┌──

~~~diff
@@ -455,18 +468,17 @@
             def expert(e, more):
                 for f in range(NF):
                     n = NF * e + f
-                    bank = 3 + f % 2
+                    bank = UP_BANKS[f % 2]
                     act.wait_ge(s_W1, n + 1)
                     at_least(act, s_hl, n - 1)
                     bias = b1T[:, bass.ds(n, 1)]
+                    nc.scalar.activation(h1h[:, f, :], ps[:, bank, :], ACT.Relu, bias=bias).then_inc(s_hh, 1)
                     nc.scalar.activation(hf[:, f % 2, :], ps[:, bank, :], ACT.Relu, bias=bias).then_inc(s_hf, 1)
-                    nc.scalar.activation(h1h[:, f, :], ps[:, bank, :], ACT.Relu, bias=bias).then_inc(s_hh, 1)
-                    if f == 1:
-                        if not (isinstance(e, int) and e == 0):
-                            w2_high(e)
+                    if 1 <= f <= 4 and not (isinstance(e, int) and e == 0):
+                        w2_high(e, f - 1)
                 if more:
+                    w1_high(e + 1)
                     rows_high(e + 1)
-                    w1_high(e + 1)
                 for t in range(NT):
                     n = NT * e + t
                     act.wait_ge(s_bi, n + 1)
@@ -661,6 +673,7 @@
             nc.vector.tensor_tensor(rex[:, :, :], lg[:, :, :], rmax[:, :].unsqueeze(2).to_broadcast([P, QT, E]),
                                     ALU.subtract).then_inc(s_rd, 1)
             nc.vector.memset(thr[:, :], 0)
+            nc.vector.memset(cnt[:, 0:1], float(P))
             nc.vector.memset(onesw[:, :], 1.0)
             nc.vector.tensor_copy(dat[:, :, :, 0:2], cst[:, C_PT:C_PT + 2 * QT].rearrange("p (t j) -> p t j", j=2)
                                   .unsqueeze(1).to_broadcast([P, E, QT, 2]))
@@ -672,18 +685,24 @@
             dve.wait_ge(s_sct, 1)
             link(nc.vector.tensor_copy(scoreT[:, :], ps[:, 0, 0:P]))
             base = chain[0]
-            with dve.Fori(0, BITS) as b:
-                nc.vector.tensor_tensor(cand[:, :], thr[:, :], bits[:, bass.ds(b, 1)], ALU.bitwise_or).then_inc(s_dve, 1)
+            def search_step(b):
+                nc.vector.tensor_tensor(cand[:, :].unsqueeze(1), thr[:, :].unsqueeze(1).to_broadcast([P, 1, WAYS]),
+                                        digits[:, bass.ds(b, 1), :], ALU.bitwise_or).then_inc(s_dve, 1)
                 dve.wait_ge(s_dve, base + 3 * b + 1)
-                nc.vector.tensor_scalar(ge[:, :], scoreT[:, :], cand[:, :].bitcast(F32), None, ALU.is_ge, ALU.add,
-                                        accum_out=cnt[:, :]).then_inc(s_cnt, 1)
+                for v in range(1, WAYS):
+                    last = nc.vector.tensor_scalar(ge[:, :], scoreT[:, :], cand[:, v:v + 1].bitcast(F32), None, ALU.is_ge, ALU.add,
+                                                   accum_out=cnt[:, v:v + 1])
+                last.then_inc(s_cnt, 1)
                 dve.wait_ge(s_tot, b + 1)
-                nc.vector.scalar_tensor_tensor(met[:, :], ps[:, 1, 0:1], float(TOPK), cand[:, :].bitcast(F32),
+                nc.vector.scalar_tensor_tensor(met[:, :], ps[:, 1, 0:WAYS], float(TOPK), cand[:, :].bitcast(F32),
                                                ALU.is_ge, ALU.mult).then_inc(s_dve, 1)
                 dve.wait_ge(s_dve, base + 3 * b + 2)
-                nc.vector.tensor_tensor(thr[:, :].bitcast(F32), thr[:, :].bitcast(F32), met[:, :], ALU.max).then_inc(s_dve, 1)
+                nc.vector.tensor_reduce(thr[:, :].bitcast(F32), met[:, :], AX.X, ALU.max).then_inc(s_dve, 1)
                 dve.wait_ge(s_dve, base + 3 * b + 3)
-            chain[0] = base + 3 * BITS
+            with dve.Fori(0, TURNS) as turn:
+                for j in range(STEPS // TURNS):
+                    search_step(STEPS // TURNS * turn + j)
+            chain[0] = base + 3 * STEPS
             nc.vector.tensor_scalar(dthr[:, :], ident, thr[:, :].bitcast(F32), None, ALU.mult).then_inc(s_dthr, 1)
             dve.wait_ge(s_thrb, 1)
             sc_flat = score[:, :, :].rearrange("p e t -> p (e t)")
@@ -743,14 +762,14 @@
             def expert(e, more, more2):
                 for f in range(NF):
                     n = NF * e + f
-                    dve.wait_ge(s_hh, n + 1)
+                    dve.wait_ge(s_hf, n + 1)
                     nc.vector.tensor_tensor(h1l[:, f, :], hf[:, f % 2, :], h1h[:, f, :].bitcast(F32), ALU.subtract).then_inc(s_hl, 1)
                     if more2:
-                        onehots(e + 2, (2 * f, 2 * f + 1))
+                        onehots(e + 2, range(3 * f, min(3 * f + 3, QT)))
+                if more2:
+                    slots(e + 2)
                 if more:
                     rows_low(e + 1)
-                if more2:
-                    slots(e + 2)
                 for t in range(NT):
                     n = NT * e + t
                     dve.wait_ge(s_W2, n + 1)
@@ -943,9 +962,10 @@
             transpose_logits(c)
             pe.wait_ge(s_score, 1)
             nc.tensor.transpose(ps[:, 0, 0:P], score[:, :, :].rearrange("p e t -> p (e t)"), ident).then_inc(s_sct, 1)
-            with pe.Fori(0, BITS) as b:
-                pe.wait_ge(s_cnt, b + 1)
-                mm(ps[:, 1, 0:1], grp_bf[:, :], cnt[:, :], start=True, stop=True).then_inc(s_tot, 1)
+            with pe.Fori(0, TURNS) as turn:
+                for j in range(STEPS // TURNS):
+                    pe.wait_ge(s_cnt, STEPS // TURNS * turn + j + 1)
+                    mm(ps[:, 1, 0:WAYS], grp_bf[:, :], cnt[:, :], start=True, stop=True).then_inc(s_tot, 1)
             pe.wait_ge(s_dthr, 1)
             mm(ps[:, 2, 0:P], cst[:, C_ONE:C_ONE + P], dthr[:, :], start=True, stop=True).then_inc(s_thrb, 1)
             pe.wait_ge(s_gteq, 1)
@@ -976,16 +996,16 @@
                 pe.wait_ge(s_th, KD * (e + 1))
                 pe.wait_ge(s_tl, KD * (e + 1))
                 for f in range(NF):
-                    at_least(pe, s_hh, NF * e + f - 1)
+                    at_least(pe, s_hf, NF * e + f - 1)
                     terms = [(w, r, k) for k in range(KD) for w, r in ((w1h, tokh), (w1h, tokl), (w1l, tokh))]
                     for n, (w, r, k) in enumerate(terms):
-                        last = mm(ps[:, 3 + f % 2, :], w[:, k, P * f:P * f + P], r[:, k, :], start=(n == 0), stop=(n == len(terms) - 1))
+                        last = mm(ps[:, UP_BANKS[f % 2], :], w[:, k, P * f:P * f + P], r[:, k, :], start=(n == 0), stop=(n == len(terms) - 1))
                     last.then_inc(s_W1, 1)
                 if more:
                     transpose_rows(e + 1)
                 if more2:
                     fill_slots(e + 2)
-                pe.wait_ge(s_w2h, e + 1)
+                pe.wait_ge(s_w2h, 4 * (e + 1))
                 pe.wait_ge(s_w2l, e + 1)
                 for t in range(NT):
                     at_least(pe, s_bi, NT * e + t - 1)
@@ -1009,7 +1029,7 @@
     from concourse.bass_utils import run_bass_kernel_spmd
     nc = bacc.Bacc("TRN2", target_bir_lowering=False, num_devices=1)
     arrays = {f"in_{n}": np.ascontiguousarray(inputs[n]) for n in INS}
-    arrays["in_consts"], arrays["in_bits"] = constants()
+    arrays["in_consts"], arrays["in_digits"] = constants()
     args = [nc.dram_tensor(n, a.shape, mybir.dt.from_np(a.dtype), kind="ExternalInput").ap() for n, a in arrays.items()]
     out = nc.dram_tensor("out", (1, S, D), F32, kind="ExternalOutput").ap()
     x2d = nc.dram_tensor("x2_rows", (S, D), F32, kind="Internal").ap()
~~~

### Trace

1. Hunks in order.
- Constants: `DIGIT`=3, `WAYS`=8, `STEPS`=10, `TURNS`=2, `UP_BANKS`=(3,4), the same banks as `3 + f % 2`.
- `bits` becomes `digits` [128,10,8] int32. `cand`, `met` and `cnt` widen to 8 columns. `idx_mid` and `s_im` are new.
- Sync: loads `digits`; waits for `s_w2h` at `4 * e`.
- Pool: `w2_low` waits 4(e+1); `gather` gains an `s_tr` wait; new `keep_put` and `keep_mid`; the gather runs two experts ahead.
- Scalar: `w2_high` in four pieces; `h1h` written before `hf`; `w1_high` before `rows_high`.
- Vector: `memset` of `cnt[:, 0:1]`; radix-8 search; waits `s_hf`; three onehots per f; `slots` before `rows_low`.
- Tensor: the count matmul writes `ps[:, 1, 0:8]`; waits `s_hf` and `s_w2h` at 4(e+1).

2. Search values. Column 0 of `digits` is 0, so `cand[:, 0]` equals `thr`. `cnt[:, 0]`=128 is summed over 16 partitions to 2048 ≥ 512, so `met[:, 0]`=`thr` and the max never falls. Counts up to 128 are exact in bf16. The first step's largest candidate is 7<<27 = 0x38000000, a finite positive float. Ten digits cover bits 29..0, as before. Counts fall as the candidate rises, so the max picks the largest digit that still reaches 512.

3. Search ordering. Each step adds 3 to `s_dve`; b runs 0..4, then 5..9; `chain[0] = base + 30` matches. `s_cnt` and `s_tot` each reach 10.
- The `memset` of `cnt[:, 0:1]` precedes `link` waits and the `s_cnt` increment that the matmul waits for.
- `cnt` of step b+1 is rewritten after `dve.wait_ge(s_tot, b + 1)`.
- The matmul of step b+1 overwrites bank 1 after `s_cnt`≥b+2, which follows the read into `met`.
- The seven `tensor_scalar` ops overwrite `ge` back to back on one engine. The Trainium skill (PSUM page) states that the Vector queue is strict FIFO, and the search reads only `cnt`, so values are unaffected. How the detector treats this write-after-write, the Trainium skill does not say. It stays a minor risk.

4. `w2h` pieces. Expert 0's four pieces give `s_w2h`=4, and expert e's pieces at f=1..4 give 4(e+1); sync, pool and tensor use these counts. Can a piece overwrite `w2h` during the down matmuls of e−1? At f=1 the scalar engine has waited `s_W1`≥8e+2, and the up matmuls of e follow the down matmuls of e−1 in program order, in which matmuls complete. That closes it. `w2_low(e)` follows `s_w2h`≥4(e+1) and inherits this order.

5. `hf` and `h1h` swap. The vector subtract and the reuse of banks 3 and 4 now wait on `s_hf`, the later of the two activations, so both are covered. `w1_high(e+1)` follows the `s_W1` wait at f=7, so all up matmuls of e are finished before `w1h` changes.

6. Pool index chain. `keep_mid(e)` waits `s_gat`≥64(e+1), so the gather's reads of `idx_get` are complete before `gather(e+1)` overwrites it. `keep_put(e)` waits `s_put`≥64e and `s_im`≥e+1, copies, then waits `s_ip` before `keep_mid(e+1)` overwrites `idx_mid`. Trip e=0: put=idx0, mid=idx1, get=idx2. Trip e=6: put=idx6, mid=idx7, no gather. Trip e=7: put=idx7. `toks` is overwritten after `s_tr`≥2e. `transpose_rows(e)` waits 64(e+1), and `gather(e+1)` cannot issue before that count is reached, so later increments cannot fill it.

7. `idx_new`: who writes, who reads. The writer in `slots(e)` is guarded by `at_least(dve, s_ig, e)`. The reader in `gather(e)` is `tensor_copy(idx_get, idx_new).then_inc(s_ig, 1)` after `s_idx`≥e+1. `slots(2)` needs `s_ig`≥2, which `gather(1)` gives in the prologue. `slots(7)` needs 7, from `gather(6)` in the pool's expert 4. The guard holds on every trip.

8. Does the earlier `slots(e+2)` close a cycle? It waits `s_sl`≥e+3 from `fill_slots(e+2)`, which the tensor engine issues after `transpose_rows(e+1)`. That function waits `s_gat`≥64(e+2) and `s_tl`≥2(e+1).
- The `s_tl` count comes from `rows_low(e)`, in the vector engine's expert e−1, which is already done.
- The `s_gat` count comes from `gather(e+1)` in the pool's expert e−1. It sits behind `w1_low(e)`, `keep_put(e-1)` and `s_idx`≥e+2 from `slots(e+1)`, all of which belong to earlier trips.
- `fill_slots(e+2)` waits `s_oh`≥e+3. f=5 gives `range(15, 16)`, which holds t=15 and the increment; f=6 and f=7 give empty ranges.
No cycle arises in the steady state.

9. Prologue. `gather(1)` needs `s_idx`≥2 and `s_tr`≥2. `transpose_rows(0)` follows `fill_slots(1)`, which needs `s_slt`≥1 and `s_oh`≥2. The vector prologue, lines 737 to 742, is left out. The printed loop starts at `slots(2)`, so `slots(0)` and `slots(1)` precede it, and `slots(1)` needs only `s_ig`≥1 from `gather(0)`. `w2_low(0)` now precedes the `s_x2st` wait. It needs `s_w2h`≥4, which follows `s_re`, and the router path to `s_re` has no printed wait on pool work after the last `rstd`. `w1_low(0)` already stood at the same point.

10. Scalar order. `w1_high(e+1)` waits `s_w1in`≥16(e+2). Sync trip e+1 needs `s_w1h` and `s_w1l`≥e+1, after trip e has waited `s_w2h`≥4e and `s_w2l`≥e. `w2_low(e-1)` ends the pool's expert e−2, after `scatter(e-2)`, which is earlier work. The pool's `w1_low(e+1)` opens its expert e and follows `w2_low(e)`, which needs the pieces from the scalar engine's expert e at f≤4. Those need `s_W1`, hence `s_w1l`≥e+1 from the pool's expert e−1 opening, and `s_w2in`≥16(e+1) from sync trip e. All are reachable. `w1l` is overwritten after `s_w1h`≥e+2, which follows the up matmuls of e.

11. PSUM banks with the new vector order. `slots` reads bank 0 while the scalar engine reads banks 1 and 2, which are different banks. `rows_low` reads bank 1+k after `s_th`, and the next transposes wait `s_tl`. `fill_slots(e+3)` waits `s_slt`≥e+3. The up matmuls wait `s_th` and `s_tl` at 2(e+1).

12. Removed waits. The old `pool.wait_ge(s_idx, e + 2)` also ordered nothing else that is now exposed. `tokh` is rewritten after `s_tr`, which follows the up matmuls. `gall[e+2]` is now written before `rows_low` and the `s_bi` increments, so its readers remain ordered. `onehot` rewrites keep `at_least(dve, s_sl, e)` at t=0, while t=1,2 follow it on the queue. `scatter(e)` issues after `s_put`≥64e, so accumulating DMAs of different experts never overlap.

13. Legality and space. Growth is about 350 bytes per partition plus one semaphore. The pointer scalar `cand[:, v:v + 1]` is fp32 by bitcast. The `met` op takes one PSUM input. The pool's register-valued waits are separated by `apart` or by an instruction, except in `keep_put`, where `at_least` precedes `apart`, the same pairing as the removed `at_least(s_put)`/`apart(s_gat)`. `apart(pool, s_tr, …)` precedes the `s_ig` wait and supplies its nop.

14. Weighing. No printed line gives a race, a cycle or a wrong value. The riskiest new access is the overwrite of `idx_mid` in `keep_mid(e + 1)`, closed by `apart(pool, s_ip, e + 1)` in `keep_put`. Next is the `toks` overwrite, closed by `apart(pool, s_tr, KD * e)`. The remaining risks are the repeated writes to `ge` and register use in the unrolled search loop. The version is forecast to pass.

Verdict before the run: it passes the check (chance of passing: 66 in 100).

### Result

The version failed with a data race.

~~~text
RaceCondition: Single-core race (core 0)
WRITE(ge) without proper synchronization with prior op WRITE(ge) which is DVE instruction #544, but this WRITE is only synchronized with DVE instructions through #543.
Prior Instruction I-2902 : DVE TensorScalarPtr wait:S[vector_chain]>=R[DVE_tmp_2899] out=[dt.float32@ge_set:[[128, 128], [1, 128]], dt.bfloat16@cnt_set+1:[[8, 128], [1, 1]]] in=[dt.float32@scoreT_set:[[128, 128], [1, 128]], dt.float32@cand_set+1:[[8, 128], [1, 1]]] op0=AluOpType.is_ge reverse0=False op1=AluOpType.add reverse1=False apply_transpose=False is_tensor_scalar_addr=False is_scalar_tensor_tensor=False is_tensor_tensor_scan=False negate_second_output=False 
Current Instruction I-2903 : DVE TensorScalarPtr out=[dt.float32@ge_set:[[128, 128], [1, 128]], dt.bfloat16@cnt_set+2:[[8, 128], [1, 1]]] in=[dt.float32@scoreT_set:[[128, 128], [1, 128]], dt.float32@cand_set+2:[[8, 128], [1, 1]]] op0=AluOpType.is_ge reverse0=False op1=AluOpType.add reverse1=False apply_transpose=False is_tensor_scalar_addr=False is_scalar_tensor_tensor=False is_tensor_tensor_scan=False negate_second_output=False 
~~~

└──

TASK DETAILS
Return only the lines between the one holding "step b+1 is" and the one holding "- The matmul", inclusive, exactly as they appear above.

YOUR SOLUTION
- `cnt` of step b+1 is rewritten after `dve.wait_ge(s_tot, b + 1)`.
- The matmul of step b+1 overwrites bank 1 after `s_cnt`≥b+2, which follows the read into `met`.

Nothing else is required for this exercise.